Return, from the data that follows, each line that holds the word "share".

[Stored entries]
---------------

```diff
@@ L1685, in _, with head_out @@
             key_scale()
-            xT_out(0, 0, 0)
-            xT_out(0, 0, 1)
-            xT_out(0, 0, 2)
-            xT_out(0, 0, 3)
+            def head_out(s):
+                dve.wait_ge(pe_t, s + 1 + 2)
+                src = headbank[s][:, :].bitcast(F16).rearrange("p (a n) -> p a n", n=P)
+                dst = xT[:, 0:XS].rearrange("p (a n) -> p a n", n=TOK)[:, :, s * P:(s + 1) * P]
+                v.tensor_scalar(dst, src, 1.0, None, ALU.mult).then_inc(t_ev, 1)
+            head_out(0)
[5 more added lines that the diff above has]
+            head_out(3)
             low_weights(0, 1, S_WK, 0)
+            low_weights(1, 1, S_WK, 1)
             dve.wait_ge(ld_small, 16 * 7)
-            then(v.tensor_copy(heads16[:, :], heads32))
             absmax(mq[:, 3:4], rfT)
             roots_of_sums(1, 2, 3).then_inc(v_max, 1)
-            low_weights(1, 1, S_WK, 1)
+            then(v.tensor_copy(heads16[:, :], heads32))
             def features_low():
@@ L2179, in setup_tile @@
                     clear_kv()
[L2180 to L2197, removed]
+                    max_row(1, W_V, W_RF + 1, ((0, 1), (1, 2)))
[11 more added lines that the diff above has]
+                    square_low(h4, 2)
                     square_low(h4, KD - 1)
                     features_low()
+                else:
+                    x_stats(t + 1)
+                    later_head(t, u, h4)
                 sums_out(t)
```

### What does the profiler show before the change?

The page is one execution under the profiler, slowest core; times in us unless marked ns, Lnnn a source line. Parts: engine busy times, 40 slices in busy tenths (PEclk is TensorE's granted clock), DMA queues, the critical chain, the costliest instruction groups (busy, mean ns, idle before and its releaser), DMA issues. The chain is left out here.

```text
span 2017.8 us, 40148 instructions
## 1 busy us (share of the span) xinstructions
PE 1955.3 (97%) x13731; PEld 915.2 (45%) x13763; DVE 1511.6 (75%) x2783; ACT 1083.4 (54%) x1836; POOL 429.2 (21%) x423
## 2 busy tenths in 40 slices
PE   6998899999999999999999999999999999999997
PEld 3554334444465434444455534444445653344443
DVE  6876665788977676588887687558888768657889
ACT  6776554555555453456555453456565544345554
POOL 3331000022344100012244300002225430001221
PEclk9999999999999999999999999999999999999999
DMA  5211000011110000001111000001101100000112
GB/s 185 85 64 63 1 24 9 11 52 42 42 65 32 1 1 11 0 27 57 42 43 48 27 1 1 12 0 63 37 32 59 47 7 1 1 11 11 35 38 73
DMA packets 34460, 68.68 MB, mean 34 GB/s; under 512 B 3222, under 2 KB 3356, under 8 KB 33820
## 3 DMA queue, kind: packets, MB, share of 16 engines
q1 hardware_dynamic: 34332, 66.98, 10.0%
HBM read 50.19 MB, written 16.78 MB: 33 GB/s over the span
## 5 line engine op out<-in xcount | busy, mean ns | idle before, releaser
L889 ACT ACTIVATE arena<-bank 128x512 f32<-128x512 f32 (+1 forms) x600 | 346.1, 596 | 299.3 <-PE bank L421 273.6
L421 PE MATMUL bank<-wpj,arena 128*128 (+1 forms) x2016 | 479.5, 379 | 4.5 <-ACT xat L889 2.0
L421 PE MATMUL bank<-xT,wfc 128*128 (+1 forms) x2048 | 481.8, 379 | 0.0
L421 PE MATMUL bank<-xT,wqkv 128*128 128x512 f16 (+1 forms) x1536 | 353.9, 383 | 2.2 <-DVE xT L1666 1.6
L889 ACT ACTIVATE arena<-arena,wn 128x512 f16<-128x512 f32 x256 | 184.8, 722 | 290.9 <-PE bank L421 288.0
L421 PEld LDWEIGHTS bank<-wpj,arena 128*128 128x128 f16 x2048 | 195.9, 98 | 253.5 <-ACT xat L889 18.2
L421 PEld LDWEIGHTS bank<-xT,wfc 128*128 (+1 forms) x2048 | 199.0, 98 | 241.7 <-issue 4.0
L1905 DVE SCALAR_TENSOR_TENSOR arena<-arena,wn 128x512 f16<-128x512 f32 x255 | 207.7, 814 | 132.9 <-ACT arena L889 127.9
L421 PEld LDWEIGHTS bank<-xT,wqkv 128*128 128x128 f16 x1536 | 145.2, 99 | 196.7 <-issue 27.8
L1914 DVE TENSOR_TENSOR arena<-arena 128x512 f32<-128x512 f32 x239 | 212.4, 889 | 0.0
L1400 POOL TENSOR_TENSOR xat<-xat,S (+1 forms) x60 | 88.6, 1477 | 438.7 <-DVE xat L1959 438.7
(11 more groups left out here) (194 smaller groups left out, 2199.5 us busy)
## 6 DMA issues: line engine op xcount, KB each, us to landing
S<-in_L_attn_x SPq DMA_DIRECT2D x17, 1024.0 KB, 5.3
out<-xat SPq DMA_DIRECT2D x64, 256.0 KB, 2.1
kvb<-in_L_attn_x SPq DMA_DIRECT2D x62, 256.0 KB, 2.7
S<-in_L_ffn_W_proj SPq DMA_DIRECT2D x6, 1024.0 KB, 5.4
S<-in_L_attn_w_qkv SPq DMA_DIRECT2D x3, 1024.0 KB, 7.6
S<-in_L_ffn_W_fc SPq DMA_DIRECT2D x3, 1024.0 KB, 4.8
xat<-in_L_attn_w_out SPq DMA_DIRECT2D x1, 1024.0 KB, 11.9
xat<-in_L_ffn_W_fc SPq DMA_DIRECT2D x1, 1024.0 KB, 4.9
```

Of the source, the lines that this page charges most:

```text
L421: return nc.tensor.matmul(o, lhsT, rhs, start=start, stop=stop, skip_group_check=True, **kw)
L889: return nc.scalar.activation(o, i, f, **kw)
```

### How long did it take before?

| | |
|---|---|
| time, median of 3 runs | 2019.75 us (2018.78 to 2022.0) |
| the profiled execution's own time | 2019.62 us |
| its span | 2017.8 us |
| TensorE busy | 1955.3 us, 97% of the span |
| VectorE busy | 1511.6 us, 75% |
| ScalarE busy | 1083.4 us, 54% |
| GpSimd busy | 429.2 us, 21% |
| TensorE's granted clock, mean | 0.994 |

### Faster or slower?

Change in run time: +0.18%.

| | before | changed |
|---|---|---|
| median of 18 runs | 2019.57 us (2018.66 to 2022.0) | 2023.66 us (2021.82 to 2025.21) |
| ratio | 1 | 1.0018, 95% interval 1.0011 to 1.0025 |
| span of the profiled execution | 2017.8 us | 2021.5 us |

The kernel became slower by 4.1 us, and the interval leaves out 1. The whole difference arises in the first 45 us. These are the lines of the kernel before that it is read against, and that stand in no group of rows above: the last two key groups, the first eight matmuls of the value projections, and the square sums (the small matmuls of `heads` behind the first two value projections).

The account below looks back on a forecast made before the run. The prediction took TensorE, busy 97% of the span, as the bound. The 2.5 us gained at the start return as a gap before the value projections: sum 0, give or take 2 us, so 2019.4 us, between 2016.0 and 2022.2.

---------------

* _Completed task_:
## 1 busy us (share of the span) xinstructions
## 3 DMA queue, kind: packets, MB, share of 16 engines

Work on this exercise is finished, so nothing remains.